Ferroelectric Nano-Lithography is a versatile and exciting new lithography technique that has great potential to allow the deposition of many different layers of materials to control and manipulate device characteristics on the nano-scale.
On an oriented perovskite single crystal, such as BaTiO3 (100) surface or PZT films, the atomic polarization may be directed perpendicular to the surface in the positive or negative direction or in the plane of the surface. On a randomly oriented surface the polarization vector may have intermediate orientation. In order to exploit atomic polarization assemble complex structures, the local orientation of the domains must be controlled. The figures below illustrate how atomic polarization can be oriented with a conductive SPM tip and applied voltages in the range of 5 to 10V.

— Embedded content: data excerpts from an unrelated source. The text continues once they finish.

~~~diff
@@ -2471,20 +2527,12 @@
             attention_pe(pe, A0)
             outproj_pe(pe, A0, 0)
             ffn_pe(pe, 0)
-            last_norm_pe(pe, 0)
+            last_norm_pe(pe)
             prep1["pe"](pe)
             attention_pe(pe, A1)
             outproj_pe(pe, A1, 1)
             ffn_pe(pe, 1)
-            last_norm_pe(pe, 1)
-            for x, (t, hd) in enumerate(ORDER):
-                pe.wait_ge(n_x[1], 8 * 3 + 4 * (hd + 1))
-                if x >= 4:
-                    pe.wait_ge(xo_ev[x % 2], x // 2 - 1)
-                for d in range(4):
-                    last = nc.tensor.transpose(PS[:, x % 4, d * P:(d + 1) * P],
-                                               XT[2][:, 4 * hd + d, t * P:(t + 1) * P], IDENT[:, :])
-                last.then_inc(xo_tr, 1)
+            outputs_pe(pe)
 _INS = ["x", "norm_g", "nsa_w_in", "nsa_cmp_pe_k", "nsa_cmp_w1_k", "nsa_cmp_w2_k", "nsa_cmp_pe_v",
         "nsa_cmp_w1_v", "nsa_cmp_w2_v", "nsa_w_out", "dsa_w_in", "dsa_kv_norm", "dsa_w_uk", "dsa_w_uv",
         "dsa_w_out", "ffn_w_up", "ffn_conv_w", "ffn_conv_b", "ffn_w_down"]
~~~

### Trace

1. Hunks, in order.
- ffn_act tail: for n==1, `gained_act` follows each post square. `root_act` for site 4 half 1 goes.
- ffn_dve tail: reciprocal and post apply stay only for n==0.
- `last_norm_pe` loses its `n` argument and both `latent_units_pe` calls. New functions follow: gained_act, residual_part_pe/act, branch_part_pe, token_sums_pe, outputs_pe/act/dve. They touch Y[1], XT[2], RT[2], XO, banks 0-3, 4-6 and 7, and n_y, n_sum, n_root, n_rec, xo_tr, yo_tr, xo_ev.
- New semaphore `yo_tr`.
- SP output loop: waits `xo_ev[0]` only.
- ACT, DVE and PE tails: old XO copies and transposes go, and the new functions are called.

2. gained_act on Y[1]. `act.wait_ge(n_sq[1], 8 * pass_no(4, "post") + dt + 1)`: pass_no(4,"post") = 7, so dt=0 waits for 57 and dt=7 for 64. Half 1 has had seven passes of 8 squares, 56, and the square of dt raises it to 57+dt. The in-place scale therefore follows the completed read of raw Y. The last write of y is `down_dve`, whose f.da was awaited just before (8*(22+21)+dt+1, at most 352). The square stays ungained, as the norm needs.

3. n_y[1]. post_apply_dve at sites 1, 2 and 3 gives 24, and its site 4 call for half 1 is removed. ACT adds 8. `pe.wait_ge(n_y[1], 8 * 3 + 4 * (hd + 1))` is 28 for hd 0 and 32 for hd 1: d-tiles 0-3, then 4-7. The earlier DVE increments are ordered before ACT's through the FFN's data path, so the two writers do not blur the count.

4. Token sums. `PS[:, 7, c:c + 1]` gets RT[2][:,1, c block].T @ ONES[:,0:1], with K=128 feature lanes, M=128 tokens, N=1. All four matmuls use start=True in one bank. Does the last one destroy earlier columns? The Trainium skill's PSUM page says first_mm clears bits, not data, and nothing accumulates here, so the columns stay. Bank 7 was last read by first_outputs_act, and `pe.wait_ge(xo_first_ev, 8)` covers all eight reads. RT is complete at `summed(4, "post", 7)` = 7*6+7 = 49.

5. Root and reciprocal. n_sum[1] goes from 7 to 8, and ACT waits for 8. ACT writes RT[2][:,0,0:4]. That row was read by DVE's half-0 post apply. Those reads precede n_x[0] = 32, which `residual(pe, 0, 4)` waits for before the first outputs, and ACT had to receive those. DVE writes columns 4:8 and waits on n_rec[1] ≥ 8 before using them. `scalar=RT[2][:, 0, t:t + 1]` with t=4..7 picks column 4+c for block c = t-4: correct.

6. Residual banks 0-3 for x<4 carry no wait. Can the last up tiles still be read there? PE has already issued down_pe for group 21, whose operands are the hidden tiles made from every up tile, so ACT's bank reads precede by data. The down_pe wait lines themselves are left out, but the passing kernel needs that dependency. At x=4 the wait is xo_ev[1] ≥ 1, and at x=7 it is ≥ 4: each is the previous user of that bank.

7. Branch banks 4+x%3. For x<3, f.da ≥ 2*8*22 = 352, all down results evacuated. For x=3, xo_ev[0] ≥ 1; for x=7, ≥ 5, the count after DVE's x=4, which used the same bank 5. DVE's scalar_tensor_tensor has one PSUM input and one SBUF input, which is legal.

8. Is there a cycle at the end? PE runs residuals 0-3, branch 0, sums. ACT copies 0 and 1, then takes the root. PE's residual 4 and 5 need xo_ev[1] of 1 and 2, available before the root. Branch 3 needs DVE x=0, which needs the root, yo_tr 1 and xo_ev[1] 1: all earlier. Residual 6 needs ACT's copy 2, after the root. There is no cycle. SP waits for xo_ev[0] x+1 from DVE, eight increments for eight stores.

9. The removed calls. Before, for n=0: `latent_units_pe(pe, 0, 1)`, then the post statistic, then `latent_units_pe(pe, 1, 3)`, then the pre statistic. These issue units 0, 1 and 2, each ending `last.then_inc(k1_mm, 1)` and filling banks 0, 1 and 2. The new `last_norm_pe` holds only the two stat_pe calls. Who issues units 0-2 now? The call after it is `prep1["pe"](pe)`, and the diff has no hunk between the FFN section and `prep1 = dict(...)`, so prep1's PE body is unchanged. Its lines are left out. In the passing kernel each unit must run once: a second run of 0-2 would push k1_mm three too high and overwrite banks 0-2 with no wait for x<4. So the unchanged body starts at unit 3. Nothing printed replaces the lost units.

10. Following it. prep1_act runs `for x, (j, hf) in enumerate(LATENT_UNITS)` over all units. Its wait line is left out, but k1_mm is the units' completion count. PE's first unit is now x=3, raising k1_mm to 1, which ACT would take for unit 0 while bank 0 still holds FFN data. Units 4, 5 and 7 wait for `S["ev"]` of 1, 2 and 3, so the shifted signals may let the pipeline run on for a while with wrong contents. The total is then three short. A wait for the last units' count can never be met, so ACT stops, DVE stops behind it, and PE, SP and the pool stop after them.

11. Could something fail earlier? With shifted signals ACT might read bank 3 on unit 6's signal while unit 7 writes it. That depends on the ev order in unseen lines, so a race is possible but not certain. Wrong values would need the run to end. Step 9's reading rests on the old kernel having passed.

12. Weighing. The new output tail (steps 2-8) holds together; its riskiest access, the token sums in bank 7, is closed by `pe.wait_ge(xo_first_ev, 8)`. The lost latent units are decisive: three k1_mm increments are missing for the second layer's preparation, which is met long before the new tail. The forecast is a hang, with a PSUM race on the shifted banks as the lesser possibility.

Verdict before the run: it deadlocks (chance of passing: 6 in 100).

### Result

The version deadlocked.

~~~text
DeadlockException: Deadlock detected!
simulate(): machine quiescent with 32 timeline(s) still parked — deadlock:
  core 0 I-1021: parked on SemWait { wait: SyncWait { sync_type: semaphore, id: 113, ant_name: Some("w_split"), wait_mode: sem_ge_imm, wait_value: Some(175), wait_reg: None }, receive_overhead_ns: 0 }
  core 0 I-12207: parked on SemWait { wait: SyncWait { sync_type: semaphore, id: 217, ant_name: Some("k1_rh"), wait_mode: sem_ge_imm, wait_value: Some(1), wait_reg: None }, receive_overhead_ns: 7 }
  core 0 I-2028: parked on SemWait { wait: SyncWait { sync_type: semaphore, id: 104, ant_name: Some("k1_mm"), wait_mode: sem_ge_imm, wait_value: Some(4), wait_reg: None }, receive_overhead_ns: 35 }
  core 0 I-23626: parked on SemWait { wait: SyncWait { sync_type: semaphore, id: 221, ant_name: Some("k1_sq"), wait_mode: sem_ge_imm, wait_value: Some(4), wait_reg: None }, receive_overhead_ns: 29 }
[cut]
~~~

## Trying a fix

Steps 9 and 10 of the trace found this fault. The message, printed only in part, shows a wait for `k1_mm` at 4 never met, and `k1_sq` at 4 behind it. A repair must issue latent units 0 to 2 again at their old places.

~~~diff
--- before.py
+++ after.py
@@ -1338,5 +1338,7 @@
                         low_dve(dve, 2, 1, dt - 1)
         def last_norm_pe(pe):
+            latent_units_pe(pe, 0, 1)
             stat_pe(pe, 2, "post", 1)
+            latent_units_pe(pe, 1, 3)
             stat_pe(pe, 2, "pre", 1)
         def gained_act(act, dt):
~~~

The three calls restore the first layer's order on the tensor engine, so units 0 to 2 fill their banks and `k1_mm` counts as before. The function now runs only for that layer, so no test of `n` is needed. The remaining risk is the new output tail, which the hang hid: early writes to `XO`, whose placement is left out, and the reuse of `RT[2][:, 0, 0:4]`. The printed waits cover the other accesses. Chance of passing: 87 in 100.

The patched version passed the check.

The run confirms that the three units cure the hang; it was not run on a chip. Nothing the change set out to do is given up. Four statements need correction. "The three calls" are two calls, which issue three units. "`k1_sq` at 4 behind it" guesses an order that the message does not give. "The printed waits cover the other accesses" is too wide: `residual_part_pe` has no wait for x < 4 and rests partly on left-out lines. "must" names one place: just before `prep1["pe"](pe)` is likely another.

Atomic polarization of the organic ferroelectric material polyvinylidene fluoride (PVDF) can be manipulated at the nanometer scale in order to influence the local electronic structure and reactivity at the surface. A DC voltage applied through a conductive scanning probe tip is used to pattern ferroelectric domains in a PVDF thin film, and the polarization direction of these domains influences the kinetics of electron exchange at the surface. By means of a surface photoreduction reaction, which occurs in a metal ion solution under ultraviolet irradiation, metal nanoparticles can be deposited in a predetermined configuration on the polymer surface. It was determined that the photoexcited electrons that take part in this surface reaction likely generate from the thermionic emission of electrons in defect states within the energy gap of the material and that these gap states are found not only at the interface, but throughout the polymer bulk.